Saturday, February 11, 2012

The Human Face of Same Sex Marriage

I recently became involved in a discussion on Facebook about same sex marriage. I generally avoid these sorts of situations. Discussions such as the one I got myself involved in generally become banal and rather frustrating. They usually don't end up very well. Sure, the back and forth is interesting, for a while. In the end the narrative is always the same: one side blames the other for being (circle one: ignorant, uneducated, defensive, stupid) while the other side generally resorts to accusing the other as (circle one: ignorant, uneducated, defensive, stupid). Facts are provided. Facts are disputed. Both parties, in the end, become something akin to a dog, tied to a stake, running around in circles tearing up all the grass.

The end of the conversation went something like this:


Irreverent Psychologist
It is a typical move of both the right and left to resort to calling the other names, or poking fun at education or ability, or some other quality not related to the topic at hand. I did indeed write that arguments against same sex marriage that involve fear about brothers, sisters, goats, or dogs being married is dumb. I wrote that because it is a dumb argument. I didn't say you were dumb.
Facebook Member
Jason, what human right is being denied?
Irreverent Psychologist
Um, dignity to lead a life, make choices, and love without having to engage in public debates about whether one is deserving of the same rights and privileges that everyone else has. That's a good place to start.
Facebook Member
I assure you Jason that [same sex couples] are not denied any of those things. [People] are free to marry anyone you like as long as they are of age, not related and of the opposite sex. Just like everyone else. There are no separate laws for people who prefer to have sex with only people possessing similar genitals. After all, it is a preference.
It was an remarkably uninteresting and uninspired conversation. It did, however, get me to thinking about collecting some of the human stories of what happens to same-sex couples who aren't afforded a legally sanctioned marriage. The human experience of this, in the end, is what holds the most interest for me. One can easily become distracted by abstract notions of morality and values while losing sight of the grounded human experience. We forget when having debates about the so-called culture wars that real people with real lives are suffering from decisions that are made (and decisions that are not made). 


It is easy for one to forget their own position of privilege, if one is offered the ability for a legally sanctioned marriage. The anonymous Facebook contributor certainly had no idea of his own position of privilege. I think that one also easily forgets the painful folly it is to require a gay, lesbian, bisexual, or transgender person to have to defend their own right to be treated the same as everyone else. 

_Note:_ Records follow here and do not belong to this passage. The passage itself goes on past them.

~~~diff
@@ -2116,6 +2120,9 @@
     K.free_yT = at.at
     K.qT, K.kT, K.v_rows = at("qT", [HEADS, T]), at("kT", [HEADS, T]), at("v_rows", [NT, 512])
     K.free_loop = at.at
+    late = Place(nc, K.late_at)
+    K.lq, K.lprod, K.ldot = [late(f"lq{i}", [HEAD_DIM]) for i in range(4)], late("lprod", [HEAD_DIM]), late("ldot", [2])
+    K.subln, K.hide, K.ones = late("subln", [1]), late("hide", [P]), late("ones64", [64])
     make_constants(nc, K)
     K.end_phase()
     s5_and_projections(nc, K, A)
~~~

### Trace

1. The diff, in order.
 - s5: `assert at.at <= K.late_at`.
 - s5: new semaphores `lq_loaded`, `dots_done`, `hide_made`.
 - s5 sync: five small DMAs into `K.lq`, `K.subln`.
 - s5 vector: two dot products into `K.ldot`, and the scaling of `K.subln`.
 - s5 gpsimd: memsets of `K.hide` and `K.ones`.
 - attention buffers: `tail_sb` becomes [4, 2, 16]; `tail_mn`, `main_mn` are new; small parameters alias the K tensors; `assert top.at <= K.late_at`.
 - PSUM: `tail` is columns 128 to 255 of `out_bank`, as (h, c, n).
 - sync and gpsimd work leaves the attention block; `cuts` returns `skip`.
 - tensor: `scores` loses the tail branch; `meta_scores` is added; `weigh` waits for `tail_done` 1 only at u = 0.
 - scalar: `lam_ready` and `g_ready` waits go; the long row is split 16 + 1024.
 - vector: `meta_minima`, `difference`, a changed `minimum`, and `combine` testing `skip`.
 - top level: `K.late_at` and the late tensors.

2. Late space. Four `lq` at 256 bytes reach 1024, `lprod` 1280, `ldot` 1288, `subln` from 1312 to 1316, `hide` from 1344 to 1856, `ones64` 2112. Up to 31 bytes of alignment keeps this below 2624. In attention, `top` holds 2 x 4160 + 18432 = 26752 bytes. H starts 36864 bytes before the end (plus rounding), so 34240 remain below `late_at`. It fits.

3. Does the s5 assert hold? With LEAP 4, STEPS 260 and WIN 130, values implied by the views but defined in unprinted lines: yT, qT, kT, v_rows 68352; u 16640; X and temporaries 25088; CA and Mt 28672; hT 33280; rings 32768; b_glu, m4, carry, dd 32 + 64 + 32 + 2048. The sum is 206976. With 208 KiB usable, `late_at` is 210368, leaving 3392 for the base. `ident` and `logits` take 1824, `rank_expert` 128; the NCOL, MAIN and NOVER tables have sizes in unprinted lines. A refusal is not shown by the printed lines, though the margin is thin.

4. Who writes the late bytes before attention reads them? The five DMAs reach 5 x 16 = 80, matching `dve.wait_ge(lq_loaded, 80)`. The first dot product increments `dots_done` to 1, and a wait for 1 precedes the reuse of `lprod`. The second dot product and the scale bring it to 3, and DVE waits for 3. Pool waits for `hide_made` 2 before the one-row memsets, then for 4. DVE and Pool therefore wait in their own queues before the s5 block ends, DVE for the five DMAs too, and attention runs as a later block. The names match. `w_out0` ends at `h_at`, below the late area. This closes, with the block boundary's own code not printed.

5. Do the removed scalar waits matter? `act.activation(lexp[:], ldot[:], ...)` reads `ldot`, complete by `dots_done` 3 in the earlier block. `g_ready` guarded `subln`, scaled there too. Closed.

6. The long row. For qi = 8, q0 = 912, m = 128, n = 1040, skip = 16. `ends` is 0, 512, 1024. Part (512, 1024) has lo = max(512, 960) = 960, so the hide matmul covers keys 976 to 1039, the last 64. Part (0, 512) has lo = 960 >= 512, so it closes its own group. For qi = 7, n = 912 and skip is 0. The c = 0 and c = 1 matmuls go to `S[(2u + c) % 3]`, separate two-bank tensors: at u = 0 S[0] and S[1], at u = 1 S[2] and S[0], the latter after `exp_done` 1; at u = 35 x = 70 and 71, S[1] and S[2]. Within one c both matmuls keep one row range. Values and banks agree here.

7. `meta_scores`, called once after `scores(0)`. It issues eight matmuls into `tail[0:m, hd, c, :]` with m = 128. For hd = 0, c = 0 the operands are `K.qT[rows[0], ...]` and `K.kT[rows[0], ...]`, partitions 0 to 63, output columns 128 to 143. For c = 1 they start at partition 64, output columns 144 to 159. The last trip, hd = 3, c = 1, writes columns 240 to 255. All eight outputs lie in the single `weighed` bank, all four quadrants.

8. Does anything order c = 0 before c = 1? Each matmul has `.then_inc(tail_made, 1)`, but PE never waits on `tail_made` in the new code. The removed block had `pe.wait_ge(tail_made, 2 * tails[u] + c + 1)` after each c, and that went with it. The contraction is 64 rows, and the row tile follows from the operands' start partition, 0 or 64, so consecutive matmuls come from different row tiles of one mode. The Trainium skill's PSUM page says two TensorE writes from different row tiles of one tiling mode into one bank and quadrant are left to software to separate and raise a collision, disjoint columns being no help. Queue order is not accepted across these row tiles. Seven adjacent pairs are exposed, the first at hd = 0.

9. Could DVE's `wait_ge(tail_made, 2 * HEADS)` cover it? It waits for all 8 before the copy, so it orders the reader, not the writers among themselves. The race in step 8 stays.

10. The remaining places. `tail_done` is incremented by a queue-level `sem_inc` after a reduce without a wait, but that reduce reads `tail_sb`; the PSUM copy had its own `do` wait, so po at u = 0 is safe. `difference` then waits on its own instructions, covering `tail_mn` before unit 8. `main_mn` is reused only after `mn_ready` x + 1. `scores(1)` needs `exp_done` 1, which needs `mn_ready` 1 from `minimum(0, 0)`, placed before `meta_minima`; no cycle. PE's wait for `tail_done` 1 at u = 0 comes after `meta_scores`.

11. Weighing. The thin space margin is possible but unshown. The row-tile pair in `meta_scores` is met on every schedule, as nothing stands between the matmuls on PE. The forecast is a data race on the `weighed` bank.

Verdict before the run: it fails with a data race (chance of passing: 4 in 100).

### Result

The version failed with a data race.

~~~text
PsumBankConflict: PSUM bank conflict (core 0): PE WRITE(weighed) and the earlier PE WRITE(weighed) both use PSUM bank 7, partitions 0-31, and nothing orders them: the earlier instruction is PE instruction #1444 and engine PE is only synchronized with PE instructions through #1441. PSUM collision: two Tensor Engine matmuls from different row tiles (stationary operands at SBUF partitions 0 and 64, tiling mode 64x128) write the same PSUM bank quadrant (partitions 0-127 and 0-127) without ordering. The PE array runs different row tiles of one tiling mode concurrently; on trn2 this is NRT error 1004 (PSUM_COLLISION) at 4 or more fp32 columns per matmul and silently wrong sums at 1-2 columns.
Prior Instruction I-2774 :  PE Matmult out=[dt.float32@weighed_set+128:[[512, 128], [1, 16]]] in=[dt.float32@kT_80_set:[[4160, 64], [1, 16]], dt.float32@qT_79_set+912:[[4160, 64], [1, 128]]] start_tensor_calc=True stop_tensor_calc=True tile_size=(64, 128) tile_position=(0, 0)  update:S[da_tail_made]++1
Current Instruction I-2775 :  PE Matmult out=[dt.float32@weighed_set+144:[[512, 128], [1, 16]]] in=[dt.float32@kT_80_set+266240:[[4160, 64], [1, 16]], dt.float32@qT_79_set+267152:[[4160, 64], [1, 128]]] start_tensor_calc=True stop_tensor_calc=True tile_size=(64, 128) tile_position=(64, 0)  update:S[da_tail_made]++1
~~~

So I'm doing some searching for stories that put a human face to this dialogue. Here is one story of how one person has suffered. I ask you, next time you find yourself debating the culture wars, to look deep down inside for your own humanity and compassion. Think about the lives that are effected by the decisions you are making.


This clip is long--yet worth watching. Take your time and listen to it at your leisure. It's important. If you have an interesting story to share, e-mail me so I can post it here. Most importantly, come back to my blog again for more stories. 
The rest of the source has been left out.